__THE DATA__:
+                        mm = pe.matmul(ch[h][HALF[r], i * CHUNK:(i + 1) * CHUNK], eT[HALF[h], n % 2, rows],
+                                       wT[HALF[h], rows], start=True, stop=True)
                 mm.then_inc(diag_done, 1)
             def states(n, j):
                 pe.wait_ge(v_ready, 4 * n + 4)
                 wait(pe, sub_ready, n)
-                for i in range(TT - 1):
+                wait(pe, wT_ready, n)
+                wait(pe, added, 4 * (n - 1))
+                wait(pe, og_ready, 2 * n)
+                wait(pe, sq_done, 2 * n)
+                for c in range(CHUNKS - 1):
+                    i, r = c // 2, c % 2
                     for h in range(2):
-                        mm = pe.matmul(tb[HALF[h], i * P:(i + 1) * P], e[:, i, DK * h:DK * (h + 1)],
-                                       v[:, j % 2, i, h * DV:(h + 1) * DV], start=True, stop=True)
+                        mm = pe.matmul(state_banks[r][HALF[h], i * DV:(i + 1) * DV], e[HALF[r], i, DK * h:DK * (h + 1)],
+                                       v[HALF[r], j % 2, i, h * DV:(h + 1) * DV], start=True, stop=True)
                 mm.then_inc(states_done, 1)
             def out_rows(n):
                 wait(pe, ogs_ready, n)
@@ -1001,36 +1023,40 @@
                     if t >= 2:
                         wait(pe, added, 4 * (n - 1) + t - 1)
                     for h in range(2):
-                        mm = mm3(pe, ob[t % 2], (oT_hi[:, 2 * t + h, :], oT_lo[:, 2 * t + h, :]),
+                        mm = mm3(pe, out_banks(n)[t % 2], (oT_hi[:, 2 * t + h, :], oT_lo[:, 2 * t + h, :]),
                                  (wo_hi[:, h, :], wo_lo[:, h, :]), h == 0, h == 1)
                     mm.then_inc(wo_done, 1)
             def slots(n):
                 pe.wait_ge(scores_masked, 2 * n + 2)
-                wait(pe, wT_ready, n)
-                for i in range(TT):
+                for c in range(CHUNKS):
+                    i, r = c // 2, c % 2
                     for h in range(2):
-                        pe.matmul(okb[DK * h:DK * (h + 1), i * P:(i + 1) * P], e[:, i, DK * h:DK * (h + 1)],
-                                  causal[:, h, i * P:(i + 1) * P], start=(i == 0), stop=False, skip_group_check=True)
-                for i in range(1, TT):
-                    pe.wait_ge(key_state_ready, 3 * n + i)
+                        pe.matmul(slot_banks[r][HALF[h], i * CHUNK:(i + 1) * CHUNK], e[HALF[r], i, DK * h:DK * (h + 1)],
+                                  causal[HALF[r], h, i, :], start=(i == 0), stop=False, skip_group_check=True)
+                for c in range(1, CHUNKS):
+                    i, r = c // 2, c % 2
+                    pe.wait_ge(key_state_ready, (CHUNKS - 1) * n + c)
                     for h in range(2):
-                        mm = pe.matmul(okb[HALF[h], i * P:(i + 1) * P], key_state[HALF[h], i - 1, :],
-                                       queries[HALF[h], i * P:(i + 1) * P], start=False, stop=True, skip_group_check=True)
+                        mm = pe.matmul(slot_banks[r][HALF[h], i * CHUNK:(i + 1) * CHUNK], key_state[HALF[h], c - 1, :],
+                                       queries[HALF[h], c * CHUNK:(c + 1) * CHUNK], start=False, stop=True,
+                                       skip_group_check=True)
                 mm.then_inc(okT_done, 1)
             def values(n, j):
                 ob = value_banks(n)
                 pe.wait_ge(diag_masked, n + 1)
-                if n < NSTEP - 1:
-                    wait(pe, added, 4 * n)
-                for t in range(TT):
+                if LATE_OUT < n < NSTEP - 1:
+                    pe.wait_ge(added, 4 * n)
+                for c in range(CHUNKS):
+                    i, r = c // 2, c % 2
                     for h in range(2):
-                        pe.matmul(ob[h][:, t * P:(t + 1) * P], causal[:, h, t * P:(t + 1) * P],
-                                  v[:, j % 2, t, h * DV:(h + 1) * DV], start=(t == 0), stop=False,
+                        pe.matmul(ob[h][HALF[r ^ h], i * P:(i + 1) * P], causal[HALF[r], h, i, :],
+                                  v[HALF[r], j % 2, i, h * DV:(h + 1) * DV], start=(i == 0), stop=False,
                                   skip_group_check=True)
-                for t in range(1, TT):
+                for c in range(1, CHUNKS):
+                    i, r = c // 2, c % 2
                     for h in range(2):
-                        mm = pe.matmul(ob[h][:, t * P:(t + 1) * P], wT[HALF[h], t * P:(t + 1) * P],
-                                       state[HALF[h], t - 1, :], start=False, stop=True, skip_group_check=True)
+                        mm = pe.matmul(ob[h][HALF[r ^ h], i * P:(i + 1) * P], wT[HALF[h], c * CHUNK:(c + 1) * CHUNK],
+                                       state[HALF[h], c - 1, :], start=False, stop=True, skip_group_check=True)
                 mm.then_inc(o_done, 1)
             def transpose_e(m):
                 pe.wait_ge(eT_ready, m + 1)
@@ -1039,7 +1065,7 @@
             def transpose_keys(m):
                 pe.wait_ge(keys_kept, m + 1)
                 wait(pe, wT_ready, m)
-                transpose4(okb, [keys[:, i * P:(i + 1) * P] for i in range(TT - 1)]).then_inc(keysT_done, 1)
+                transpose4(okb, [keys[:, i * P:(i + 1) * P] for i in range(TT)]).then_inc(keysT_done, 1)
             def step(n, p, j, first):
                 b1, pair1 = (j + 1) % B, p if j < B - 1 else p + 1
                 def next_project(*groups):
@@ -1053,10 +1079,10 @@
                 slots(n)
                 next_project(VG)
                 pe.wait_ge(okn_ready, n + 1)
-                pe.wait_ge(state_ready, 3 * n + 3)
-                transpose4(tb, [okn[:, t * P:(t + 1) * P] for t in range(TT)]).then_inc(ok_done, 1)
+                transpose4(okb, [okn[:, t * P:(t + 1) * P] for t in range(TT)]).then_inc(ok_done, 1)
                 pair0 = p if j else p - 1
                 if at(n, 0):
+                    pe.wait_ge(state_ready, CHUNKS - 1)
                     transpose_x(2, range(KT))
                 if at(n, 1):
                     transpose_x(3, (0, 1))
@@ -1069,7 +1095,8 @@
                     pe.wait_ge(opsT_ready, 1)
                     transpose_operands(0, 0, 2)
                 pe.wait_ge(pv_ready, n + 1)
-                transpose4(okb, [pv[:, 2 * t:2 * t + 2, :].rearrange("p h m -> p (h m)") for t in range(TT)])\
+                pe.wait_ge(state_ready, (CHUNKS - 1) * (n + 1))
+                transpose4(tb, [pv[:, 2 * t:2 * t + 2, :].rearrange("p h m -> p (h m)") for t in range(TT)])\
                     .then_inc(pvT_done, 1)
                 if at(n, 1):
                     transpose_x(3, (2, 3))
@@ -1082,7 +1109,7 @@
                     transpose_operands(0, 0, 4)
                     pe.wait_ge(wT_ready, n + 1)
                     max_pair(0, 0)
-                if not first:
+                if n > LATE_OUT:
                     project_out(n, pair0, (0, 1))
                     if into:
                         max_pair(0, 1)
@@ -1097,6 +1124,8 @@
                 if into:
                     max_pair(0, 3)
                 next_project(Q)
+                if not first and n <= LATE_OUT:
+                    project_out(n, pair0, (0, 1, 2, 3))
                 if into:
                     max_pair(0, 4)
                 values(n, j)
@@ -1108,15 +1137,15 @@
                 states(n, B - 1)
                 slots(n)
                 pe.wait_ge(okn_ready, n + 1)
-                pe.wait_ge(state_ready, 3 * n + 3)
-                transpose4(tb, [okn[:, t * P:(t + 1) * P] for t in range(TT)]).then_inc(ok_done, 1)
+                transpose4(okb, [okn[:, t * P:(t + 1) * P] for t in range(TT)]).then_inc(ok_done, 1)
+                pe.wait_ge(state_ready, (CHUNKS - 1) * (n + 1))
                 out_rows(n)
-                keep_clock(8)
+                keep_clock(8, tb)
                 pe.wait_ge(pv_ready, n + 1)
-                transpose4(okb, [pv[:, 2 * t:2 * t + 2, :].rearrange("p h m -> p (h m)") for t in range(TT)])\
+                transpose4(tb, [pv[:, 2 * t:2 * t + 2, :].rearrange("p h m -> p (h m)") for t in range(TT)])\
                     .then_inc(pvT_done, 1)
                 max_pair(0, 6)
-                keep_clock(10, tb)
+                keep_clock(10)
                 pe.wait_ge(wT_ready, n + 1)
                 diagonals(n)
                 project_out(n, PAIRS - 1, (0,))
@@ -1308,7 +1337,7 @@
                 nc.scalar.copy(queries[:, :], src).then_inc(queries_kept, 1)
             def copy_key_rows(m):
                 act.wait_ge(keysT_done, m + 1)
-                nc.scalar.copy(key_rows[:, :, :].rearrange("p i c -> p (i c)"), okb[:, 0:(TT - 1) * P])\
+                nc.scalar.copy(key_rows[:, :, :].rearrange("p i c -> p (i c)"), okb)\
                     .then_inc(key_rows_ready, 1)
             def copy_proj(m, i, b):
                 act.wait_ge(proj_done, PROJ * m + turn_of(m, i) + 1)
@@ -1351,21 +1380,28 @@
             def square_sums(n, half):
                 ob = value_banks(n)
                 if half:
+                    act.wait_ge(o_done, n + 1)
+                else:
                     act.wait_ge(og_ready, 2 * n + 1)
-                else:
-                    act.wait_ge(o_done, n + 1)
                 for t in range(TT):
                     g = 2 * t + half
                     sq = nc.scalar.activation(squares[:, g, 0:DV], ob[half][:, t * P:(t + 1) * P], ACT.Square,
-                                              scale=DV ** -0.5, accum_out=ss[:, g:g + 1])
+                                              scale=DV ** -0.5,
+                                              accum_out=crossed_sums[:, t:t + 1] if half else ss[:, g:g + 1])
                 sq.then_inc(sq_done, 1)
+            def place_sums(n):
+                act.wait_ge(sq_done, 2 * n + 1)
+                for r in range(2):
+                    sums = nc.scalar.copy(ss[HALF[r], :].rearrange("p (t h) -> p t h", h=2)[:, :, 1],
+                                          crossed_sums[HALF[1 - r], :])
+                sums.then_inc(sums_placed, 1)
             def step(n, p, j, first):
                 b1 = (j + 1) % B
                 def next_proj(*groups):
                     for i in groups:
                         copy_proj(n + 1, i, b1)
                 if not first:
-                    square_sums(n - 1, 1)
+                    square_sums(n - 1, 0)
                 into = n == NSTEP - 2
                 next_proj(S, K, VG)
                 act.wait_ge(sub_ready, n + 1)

__PROBLEM REQUIREMENTS__: Begin with the line that contains "else ss[:, g:g + 1])" and set down each line exactly until the records above end, including the final line.

__TASK RESULT__:
+                                              accum_out=crossed_sums[:, t:t + 1] if half else ss[:, g:g + 1])
                 sq.then_inc(sq_done, 1)
+            def place_sums(n):
+                act.wait_ge(sq_done, 2 * n + 1)
+                for r in range(2):
+                    sums = nc.scalar.copy(ss[HALF[r], :].rearrange("p (t h) -> p t h", h=2)[:, :, 1],
+                                          crossed_sums[HALF[1 - r], :])
+                sums.then_inc(sums_placed, 1)
             def step(n, p, j, first):
                 b1 = (j + 1) % B
                 def next_proj(*groups):
                     for i in groups:
                         copy_proj(n + 1, i, b1)
                 if not first:
-                    square_sums(n - 1, 1)
+                    square_sums(n - 1, 0)
                 into = n == NSTEP - 2
                 next_proj(S, K, VG)
                 act.wait_ge(sub_ready, n + 1)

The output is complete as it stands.